Door ds. Henk Poot
Een gedeelte wat mij bezig houdt is Romeinen 8. Het is een prachtig hoofdstuk met als hoogtepunt de vraag wie nu nog een beschuldiging kan inbrengen tegen de uitverkorenen van God, nu Christus voor de zonden gestorven is en aan de rechterhand van God voor ons pleit. Wat me aan het denken heeft gezet is dat Paulus hier teruggrijpt op gedeelten uit de Psalmen en Jesaja, bekende verzen voor zijn volk. Ik heb me afgevraagd of Romeinen 8 iets te maken zou kunnen hebben met de hoofdstukken die daarop volgen en waar de apostel schrijft over het ongeloof van sommige Joden met als grote vraag: heeft God Zijn volk soms verworpen?

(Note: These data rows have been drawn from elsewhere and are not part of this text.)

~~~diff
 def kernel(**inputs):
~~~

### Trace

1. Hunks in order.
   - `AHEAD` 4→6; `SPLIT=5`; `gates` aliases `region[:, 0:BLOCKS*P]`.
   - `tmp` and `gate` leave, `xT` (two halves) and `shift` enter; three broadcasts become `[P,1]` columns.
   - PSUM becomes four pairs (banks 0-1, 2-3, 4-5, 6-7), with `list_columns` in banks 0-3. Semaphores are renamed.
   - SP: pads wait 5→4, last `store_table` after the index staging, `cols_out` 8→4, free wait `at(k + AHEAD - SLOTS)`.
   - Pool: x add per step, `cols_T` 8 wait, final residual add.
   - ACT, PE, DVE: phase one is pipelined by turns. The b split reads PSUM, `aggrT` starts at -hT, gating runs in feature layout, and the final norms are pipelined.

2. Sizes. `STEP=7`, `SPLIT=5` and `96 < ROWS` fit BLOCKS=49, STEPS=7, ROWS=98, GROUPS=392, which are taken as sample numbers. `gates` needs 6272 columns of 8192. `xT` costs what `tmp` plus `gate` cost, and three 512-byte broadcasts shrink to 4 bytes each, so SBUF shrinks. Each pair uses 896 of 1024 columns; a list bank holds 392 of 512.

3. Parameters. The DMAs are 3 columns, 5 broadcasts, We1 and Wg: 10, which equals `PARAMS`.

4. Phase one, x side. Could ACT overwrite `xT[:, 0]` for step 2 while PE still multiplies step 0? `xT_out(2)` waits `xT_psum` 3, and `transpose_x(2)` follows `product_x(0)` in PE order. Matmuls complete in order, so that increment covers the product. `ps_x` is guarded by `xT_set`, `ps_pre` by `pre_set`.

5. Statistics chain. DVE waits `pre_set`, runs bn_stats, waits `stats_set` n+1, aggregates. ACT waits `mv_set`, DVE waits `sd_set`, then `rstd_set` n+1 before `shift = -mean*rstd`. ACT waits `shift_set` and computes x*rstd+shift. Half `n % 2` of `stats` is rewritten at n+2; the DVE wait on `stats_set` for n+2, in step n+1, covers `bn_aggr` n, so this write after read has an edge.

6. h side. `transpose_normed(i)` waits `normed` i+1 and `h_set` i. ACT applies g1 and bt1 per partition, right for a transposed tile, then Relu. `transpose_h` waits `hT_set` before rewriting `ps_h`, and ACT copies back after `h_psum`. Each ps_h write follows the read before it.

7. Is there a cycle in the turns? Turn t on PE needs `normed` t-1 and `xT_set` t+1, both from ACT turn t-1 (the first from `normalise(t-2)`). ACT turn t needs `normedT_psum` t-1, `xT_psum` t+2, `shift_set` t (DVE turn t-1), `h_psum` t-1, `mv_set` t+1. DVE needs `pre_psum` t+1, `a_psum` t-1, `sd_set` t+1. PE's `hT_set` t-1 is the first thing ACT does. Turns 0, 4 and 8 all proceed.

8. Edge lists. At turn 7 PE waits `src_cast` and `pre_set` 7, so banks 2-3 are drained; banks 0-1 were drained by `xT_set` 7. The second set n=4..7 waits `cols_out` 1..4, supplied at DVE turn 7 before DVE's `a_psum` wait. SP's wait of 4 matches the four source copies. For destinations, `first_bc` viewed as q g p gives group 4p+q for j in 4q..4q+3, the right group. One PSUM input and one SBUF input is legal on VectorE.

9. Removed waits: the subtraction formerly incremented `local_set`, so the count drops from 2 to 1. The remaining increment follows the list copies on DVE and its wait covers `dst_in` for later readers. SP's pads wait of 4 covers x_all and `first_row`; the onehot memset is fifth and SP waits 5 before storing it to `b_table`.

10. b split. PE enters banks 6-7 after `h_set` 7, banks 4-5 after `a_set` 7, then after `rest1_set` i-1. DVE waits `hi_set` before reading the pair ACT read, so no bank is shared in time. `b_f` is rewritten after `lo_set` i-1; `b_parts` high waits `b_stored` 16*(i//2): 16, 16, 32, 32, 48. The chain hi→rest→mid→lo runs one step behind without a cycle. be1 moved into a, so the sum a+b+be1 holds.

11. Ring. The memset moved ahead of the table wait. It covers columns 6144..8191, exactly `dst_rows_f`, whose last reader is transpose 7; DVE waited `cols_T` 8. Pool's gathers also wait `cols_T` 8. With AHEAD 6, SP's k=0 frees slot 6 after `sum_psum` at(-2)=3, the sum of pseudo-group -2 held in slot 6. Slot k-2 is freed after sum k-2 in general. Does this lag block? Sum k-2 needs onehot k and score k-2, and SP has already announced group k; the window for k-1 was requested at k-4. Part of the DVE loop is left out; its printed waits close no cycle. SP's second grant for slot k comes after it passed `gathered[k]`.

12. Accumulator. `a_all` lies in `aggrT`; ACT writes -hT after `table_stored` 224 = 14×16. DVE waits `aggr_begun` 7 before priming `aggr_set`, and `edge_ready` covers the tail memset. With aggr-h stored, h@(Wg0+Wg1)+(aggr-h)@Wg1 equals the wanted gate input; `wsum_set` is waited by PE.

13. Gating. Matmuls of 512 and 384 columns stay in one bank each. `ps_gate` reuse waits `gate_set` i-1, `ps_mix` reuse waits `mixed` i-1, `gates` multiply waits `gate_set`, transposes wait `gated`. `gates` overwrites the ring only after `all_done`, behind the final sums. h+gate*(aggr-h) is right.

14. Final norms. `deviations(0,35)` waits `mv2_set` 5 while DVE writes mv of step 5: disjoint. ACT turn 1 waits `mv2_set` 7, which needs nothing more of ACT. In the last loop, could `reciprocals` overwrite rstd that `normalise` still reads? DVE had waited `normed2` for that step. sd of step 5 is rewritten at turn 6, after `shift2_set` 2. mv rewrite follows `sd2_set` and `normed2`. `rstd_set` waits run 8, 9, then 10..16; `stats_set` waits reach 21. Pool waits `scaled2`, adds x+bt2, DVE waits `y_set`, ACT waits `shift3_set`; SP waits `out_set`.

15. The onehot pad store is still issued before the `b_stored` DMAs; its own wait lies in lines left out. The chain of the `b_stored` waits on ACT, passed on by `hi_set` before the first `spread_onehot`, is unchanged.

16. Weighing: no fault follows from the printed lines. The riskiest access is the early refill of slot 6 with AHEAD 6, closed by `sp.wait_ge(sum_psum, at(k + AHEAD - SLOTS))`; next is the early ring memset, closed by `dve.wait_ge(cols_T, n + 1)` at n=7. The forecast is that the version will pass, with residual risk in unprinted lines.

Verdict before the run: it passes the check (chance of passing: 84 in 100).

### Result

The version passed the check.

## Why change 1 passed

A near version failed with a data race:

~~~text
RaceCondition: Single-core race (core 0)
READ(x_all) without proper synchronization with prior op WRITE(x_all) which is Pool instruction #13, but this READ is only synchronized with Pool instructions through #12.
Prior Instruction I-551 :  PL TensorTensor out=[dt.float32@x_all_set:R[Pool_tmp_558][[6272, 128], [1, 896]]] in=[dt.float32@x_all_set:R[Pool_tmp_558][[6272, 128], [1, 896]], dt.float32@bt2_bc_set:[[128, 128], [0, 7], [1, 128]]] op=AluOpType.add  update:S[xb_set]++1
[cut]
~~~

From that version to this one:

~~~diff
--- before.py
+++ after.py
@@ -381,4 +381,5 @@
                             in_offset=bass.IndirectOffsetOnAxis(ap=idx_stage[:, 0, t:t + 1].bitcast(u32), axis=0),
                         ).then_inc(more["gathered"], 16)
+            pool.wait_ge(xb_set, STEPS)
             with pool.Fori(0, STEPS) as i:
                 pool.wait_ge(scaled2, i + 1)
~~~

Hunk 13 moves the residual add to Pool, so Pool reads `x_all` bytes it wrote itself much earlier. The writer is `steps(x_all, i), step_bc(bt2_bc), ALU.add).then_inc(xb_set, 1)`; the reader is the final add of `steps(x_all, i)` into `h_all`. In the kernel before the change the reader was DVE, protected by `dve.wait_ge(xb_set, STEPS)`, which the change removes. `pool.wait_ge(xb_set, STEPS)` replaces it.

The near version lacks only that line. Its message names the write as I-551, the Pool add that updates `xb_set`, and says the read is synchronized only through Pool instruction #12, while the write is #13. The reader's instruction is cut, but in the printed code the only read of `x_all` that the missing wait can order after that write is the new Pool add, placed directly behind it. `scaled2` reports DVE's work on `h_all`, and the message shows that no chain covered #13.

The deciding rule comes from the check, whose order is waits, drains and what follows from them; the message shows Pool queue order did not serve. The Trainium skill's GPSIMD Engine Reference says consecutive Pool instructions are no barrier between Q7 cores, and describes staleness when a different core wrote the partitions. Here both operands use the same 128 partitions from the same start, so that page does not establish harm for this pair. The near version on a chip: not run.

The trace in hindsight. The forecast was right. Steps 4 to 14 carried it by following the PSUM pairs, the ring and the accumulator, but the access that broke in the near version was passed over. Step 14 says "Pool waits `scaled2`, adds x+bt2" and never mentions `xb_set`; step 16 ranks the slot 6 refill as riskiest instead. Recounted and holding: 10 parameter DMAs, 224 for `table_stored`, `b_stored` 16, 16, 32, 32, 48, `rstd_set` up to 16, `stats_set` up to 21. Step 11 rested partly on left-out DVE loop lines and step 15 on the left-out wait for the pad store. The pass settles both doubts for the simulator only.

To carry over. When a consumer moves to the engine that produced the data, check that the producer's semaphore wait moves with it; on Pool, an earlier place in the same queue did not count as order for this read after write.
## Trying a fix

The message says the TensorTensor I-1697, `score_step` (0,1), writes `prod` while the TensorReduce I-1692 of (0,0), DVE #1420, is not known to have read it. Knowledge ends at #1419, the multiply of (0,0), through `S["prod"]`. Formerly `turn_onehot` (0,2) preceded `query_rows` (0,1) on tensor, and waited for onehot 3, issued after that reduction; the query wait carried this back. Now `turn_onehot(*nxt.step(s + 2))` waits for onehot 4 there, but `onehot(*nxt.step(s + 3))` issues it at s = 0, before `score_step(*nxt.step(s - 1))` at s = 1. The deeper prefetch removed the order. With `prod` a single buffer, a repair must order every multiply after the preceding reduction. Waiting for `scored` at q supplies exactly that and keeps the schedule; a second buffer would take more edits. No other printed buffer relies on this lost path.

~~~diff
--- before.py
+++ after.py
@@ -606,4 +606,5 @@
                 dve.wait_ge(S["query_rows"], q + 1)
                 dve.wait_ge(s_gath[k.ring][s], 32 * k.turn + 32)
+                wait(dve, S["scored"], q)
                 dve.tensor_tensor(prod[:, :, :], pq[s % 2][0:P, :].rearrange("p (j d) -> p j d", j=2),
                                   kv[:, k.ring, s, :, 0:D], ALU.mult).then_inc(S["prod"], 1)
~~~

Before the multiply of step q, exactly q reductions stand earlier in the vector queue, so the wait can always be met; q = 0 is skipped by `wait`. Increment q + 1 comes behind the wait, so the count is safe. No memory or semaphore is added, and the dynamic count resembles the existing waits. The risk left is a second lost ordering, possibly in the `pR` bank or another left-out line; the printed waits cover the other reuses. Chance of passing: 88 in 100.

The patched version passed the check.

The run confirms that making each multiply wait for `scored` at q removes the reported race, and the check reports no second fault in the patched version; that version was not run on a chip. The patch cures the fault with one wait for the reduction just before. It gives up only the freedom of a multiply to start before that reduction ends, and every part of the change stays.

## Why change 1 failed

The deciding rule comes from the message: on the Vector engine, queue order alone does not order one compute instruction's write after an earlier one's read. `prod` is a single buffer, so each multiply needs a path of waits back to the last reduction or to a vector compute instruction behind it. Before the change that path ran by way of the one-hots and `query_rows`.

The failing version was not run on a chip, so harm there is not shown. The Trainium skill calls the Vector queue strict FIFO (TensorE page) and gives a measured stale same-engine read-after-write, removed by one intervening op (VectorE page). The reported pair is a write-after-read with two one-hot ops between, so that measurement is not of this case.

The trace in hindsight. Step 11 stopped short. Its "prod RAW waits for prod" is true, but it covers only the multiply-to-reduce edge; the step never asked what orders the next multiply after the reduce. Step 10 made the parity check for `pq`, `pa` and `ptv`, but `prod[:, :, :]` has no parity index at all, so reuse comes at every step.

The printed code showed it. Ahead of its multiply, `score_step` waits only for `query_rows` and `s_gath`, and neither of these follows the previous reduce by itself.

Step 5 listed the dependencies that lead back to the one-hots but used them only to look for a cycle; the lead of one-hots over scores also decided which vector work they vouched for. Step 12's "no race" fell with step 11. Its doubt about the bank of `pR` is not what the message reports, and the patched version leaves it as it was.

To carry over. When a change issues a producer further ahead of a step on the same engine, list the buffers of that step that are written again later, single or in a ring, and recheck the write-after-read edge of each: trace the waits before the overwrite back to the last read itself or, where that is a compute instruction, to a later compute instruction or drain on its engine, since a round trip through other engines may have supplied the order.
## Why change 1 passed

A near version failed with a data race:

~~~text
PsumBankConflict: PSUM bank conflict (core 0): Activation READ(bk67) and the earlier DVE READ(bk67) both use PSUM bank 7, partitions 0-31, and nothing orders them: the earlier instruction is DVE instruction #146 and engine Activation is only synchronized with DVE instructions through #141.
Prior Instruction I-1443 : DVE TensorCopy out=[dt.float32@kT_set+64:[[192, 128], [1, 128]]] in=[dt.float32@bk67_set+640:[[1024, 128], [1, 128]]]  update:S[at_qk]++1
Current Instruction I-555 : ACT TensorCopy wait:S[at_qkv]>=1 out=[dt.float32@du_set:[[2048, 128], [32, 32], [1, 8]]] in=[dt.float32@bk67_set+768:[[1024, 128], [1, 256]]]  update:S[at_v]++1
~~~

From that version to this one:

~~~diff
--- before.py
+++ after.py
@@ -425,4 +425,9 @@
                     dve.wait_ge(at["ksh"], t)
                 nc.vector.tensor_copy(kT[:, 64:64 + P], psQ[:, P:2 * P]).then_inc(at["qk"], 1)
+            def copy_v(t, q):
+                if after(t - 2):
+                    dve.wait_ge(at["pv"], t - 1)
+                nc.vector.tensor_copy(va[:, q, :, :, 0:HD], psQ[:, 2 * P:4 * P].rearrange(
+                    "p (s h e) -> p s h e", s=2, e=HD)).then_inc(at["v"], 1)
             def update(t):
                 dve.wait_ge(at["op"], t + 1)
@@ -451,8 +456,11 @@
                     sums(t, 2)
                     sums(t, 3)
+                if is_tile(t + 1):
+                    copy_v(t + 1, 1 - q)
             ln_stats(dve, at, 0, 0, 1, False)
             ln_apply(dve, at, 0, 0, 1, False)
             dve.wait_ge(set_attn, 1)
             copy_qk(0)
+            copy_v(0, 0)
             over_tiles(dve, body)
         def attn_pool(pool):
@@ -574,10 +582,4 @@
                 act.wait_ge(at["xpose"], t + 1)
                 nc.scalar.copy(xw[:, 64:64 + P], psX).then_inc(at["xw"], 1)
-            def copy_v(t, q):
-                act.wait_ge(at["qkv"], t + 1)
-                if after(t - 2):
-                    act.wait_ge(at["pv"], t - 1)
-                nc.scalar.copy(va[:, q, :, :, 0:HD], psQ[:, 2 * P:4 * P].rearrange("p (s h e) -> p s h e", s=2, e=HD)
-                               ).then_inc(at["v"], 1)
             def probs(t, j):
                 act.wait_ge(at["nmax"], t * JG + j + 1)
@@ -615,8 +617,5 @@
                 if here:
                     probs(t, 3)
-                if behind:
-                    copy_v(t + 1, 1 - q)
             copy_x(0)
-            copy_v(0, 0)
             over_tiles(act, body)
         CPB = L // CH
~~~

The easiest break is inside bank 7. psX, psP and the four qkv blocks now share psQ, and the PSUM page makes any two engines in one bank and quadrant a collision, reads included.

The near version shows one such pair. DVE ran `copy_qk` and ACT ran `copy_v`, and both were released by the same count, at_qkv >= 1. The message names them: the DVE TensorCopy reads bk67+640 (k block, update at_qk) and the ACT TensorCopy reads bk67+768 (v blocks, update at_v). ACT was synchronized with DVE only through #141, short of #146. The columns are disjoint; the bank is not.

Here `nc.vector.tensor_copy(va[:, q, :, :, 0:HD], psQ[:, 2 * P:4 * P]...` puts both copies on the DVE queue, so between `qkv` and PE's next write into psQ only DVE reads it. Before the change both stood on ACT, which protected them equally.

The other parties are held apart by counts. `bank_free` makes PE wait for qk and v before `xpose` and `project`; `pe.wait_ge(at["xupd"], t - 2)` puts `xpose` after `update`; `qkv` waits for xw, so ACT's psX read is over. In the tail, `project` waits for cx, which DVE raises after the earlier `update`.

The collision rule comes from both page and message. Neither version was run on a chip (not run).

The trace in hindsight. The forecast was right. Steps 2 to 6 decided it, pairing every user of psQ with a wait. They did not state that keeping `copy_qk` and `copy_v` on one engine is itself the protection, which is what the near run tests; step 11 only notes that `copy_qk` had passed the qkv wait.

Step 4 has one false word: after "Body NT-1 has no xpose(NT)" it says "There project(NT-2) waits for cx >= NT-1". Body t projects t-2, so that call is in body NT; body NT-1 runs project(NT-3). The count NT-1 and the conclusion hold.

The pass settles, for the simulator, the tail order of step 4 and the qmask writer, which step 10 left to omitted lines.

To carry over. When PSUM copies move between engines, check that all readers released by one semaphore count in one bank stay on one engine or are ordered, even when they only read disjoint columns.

Is Romeinen 8 met zijn enorme zekerheid soms al een antwoord op wat hij daar aan de orde stelt? Gaat het hier misschien in de eerste plaats om Israël?
Weg van lijden
En gaat het dan ook in het gedeelte ervoor soms over Israël? ‘Want hen die Hij tevoren gekend heeft, heeft Hij er ook van tevoren toe bestemd om aan het beeld van Zijn Zoon gelijkvormig te zijn’ (vers 29). God heeft Israël immers te voren gekend! En wat betekent dat dan? Betekent dat gelijkvormig zijn aan Christus? Heerlijkheid? Dat zeker, maar het betekent toch ook de weg van het lijden. Gaat Israël in de geschiedenis de weg van haar Messias? Miskend als het hoofd van de volkeren, verguisd, geslagen, voor het gerecht gedaagd en uiteindelijk gedood. Voorziet Paulus dát? Jesaja 25, het mooie hoofdstuk over de komst van het Koninkrijk zegt dat dan eindelijk de smaad van Israël zal worden weggedaan van heel de aarde. Die is er dus tot aan het einde geweest.
Weg van verwerping
De weg van het Joodse volk is een weg van verwerping. Voor ons echter is het zaak om daarbij niet toe te kijken, maar om Israël nabij te zijn en het onze liefde te tonen en de leugens te weerspreken. Toen Jezus de Via Dolorosa doorliep, waren wij er niet bij. Maar als we ons nu toekeren tot Zijn volk, zal Hij zeggen dat wij het aan Hem hebben gedaan.